If your partner is almost always looking elsewhere or past you and not making eye contact, it needs to be addressed. 

McCormack suggests using “non-blaming” language — ‘it feels like we never get to even look at each other anymore, because we’re so busy’—and then waiting for your partner’s response and taking the discussion from there.

Do you kiss and hug each other daily? Do you kiss to say hello or goodbye?

Clinical psychologists and researchers John and Julie Gottman say if we do our ‘hellos’ and ‘goodbyes’ well, we’re utilising an opportunity in our relationship for deeper connection.

According to the Gottmans, happy couples make an effort to learn one thing that is happening in their partner’s life before saying goodbye in the morning — for example, lunch plans with a friend or a doctor’s appointment.

What Dr John Gottman calls ‘a kiss with potential’ happens when you see your partner again at the end of the day. 

He recommends sharing a hug and kiss that lasts at least six seconds and then having a stress-reducing conversation, which he says usually follows the question, ‘How was your day?’

McCormack points out that not all couples see each other daily. “What’s important is feeling like your partner wants to be close to you. That can be enough to make you feel strongly connected to the other person.

“If you’re in a relationship where kissing and hugging isn’t happening, what are your beliefs about that? Do you believe your partner may not want to kiss or hug? Or has it just evolved like this and you know that if you were to put in the effort, it’s something your partner would enjoy and welcome?”

If kissing and hugging are important to you, communication about it is key, says McCormack.

When was the last time you made each other laugh?

Laughter is vital in relationships and couples often don’t prioritise it, says McCormack.

“A lot of relationship stress can be dissipated when there are moments of strong connection through laughter.”

For couples who don’t laugh together or share a joke, McCormack says the solution could be as simple as “getting out of your familiar surroundings and doing something different, so you have a new space in which to connect”.

The unfamiliarity, even the slight awkwardness newness engenders, may well provoke a few laughs, she suggests.

Ryan agrees.
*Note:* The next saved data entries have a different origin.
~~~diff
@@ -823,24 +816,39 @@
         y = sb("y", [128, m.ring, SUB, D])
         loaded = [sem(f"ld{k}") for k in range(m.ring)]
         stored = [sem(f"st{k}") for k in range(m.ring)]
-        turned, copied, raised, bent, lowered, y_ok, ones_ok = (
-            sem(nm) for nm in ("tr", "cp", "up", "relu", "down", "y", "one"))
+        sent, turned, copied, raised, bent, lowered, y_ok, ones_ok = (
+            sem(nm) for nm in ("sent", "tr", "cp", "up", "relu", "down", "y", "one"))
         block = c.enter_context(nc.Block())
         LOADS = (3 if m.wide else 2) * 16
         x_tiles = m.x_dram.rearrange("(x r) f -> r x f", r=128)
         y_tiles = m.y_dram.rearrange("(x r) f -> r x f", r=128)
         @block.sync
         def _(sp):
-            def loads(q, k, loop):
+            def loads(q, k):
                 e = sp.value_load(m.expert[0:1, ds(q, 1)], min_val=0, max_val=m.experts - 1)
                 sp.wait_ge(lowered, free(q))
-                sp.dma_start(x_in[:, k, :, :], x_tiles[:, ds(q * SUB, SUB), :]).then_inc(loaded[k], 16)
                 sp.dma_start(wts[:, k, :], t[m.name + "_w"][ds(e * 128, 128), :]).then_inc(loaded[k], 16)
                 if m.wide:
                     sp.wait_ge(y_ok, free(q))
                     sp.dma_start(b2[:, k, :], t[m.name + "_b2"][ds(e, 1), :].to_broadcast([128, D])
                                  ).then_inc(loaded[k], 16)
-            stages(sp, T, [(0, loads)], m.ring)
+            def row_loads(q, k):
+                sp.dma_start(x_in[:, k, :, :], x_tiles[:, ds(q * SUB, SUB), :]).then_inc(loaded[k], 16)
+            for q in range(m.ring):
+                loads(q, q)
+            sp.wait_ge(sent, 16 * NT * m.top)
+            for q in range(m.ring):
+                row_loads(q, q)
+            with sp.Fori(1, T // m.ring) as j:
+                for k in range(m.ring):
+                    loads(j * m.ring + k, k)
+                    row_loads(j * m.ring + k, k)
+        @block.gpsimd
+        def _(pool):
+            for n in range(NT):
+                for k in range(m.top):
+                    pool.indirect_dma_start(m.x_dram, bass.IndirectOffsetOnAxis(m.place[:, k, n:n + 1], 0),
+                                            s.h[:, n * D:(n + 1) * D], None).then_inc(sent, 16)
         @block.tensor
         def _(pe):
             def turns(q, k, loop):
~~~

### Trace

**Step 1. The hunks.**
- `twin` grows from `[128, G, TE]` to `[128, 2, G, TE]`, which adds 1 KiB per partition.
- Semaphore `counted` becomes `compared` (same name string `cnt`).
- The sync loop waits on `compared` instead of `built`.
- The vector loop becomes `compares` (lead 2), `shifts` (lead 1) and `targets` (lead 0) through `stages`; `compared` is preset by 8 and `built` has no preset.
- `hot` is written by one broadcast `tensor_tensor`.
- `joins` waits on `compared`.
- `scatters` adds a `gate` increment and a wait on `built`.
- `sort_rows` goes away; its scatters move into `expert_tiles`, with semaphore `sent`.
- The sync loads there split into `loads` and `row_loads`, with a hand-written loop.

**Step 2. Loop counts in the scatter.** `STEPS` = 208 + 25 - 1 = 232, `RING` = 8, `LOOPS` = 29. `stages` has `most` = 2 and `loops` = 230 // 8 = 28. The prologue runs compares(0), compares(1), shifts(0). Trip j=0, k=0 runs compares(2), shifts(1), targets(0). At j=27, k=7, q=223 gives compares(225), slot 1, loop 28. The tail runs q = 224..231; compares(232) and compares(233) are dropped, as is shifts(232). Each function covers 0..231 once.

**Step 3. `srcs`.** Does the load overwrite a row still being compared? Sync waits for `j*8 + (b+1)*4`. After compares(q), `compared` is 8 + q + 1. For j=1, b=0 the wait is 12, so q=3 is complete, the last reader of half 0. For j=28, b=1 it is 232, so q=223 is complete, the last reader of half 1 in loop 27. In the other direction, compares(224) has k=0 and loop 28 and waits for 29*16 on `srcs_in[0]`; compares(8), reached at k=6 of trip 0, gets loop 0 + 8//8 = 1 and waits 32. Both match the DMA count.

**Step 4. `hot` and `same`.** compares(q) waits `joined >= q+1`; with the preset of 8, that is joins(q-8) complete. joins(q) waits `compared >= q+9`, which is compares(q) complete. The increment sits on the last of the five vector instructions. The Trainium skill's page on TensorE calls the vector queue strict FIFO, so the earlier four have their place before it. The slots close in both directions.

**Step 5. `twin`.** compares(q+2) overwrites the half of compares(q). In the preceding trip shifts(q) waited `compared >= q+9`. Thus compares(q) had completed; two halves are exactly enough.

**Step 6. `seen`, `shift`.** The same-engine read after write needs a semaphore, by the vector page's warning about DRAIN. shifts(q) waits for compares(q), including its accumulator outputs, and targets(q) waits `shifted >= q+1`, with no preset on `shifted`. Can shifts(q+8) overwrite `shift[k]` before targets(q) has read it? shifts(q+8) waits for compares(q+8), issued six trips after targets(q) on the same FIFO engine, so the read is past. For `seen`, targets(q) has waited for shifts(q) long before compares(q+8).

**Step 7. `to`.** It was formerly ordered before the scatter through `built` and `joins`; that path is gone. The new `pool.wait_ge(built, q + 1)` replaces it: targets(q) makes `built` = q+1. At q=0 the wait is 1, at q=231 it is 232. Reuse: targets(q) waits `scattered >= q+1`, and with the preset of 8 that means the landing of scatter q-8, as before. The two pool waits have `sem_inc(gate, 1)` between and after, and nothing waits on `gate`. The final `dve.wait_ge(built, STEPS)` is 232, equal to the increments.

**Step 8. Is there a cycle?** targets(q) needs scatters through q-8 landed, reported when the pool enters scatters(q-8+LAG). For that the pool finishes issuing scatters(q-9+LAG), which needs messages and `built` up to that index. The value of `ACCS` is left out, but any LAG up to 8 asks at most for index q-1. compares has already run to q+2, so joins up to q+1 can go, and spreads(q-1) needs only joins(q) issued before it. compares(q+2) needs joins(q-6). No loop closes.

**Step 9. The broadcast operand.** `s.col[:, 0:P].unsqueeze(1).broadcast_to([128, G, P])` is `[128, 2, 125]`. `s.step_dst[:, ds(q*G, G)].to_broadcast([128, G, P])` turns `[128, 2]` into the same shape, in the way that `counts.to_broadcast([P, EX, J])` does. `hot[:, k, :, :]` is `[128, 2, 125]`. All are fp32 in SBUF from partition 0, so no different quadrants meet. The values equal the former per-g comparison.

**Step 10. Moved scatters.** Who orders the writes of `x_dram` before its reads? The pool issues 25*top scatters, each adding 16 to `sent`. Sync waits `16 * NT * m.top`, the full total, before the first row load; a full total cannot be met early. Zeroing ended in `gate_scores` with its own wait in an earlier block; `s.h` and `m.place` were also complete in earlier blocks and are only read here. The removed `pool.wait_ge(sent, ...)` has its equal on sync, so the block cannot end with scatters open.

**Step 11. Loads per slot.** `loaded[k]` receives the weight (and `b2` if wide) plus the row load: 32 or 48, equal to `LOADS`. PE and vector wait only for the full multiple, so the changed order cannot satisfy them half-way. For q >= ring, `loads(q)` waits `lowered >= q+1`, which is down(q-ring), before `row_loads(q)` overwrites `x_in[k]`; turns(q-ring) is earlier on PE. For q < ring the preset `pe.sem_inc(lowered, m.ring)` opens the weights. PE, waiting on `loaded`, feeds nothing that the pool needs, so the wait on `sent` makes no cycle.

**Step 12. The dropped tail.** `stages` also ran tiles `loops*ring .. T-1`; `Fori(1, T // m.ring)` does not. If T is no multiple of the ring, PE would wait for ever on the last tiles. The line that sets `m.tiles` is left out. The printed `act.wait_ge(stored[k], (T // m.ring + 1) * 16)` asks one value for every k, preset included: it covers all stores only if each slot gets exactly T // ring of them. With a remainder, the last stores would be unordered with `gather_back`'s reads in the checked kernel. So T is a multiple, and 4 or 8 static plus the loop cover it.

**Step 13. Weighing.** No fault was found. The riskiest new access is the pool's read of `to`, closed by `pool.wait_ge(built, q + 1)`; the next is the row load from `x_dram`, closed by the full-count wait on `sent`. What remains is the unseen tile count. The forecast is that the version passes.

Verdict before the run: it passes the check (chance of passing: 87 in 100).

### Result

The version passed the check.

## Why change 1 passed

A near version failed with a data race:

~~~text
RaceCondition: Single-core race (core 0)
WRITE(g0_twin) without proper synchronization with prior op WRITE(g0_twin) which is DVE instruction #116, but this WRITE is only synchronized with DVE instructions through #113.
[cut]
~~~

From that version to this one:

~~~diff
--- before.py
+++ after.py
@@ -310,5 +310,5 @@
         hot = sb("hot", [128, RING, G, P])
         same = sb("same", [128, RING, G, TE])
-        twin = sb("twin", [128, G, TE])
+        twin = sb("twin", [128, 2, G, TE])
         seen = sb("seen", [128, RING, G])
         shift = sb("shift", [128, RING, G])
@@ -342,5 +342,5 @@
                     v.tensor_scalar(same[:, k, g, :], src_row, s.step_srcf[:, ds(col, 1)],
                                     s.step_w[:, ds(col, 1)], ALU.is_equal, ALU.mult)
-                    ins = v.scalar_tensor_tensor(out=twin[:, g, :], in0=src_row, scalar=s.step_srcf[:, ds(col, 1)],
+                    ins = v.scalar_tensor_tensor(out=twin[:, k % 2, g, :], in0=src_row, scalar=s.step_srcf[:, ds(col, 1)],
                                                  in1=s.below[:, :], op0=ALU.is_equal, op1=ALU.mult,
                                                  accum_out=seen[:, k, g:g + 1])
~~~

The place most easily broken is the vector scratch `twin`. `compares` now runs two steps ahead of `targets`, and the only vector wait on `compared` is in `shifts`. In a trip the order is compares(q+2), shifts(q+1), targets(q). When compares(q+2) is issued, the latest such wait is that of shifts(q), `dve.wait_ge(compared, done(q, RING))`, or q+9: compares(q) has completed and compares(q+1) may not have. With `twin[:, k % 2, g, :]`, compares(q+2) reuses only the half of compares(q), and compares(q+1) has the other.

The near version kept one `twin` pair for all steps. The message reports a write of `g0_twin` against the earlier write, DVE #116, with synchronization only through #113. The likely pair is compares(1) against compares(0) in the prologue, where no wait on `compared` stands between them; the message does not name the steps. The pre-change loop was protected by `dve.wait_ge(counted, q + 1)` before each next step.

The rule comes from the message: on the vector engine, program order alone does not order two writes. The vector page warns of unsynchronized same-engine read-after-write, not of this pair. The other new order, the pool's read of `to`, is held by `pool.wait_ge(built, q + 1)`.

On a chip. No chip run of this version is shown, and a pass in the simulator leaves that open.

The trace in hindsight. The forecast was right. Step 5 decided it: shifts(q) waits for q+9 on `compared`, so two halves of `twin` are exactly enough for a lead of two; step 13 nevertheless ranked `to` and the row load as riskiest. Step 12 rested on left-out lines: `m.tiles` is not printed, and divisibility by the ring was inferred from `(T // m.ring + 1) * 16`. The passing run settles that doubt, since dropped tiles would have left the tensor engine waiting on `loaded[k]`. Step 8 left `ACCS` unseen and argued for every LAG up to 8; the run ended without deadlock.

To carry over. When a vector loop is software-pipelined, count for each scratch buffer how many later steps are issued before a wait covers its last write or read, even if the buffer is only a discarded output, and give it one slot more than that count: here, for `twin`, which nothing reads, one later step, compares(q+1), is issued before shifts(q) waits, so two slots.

To inject fun and a new sense of connection, she often suggests creating an ‘activity jar’. Couples put a range of activities, representing things each partner would love to do — and that the other partner would be OK doing with them — into the jar. Each weekend, the couple pulls out an activity to do, allowing them to try something new together.

Research by psychologist René Proyer shows how play can strengthen communication, resilience, and overall relationship satisfaction. 

He counted four types of relationship-enhancing playfulness: “Other-directed playfulness involves good-natured teasing of [the] other. Lighthearted playfulness involves seeing life as more like a game than a battlefield. Intellectual playfulness: People like to play with ideas and solve puzzles. Whimsical playfulness: Liking unusual activities, people, or objects.”

Do you still enjoy sex?

Your sex life is your sex life: It is individual to you, says Johnston.

“Don’t measure yourself against something you’ve seen in a film or heard about in some anecdotal scenario. Sometimes people get caught up on the frequency of sex: That’s not what it’s about [either].

“Be aware your sex life can ebb and flow over the years. Sometimes, there’ll be lots of sex, other times less (if children aren’t sleeping, one partner has a health condition, or is stressed at work), and that’s fine.

“Sex is broader than just one particular act. It’s about feeling close, about physical touch. It can be about romance and a nice atmosphere. Seeing it in its broadest terms, it’s getting warmth and comfort from one another’s bodies.

“It’s helpful if couples can talk to each other about what they like and don’t like to do sexually. And to always keep in mind that sex is mutual and about both pleasing and being pleased; and that consent is a must.”